European Universities: Rationales of Tradition and Change

Final Activity Report Summary - EUROTAC (European Universities: Rationales of Tradition and Change)

The fellowship provided a research-intensive period that has raised the potential for and brought into fruition scholarly development and acquisition of methodological skills in the following fields:
a) comparative higher education, essentially within the European context;
b) education policy; and
c) multi case-study research design and analyses.
These outcomes meet the four initial research objectives, two of which had an empirical focus and the two other were aiming at theoretical exploration and elaboration of a framework.

As designed, the research project relied on a strong empirical component that involved qualitative data collection in four countries, namely England, France, Norway and Spain during fieldwork visits of higher education institutions (HEIs). The study included:
- nine institutions presenting various types of new and old, multi-disciplinary, science and technology and specialised technology HEIs enrolling from 5 000 to 45 000 students;
- a variety of subject areas at the Masters level (i.e. psychology, archaeology, pure mathematics, nano-sciences, international health, literature and modern languages, environmental studies, etc.).

During the fieldwork visits, 92 interviews were recorded of more than 92 hours in total.
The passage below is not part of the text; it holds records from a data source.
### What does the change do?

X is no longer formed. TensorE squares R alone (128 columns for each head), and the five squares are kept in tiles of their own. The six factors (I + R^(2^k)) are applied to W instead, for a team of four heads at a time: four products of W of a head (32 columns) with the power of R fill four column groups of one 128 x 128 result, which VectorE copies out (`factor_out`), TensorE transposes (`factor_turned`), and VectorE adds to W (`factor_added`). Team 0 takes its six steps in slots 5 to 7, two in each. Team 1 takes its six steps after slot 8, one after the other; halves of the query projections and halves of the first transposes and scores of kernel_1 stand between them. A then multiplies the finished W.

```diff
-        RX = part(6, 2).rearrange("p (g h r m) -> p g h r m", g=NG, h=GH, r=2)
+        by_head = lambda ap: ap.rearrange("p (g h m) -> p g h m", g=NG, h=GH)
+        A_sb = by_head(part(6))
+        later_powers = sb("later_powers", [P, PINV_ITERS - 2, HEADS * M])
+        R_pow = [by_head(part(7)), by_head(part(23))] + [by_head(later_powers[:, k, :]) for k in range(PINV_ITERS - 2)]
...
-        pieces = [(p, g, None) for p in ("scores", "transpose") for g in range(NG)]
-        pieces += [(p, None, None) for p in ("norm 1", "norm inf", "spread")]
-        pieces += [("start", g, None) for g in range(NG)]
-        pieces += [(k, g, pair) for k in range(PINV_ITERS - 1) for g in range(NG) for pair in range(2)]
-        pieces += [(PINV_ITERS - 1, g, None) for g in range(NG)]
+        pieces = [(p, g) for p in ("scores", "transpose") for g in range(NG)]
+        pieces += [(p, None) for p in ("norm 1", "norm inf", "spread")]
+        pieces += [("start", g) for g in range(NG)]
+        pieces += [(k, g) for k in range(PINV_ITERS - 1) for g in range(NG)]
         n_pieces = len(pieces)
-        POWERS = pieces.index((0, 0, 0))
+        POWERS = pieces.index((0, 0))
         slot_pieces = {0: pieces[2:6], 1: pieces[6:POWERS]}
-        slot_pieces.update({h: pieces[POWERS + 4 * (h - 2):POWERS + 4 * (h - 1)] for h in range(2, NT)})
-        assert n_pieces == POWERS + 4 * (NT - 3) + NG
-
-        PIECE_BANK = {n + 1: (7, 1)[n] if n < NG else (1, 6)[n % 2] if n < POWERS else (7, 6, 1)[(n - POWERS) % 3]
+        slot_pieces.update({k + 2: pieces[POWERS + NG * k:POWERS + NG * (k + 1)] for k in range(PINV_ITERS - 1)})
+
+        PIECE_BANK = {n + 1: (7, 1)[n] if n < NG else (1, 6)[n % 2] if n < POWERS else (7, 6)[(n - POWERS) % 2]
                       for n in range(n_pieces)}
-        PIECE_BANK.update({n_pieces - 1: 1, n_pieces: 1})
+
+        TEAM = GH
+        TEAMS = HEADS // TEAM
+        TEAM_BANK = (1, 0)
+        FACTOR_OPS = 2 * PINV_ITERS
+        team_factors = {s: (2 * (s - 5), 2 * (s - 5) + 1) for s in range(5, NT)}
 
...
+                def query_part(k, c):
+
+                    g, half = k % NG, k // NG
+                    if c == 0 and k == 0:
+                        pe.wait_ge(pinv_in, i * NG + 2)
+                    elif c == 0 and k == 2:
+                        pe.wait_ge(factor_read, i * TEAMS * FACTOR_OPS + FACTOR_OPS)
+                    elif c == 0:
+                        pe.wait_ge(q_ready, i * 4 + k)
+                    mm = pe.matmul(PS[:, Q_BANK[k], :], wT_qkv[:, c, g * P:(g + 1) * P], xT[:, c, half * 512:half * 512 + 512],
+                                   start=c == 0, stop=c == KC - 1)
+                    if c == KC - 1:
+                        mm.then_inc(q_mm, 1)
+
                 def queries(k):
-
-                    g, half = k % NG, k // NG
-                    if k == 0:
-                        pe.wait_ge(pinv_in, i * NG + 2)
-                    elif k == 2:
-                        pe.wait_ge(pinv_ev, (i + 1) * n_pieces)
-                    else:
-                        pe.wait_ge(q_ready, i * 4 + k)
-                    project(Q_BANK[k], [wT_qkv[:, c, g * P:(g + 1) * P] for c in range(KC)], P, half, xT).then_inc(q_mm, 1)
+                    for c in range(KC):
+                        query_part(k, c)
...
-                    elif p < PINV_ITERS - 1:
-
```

Interviews were conducted in each site (except from the English HEIs) with a wide range of institutional informants, so that the different constituents of a HEI (i.e. academic, bureaucratic, strategic levels and students) describe their practice and how this evolves or is being affected by multi-institutional arrangements related to joint Masters courses and degrees.

Seven focus-groups with students (ten hours of recordings in total) took place whenever the researcher's visit coincided with students studying at the visited institution. In a research design that incorporates country level factors, the policy field at national and supranational levels was also explored. Interviews with officials in ministries or agencies and phone interviews with expert informants from various policy bodies were conducted.

In the field of higher education research, this substantial empirical basis represents an undertaking. Scholars have pointed out that comparative higher education research tends paradoxically to focus on studies of a single country which, once compiled in edited volumes, seem to transcend into some kind of comparative inquiry. Against this background, the fellow opted for a genuine comparative research, despite its complexities and demanding nature. She performed data collection, using a similar methodology and a common theoretical framework that both constitute prerequisites to careful cross-national comparisons. In turn, these can contribute to middle-range theory building by informing about commonalities, differences and context sensible outcomes.

The fellowship provided an opportunity to expand previous areas of scholarship (intercultural learning, student mobility, European policy) to include sociology of (scientific) networks in order to understand forms of collaboration; social sciences of disciplines in order to analyse the academic work in terms of socialisation, boundaries, consensus formation about concepts and evolution of the field, etc.; and finally organisational sociology for analysing issues of power and interests, structures and cultures and activity theory for identifying individual agency in collaborative activities.

The richness of the data and the invaluable time devoted to become acquainted with English-speaking scholarly literature are benefits which constitute an enduring academic capital.

The geographical coverage of the study and its engagement with both the policy field and HEIs, relied on a large number of informants. This group is keenly awaiting the results of this study. Thanks to this network, the research is likely to spur interest and multiply the number of potential recipients of our conclusions.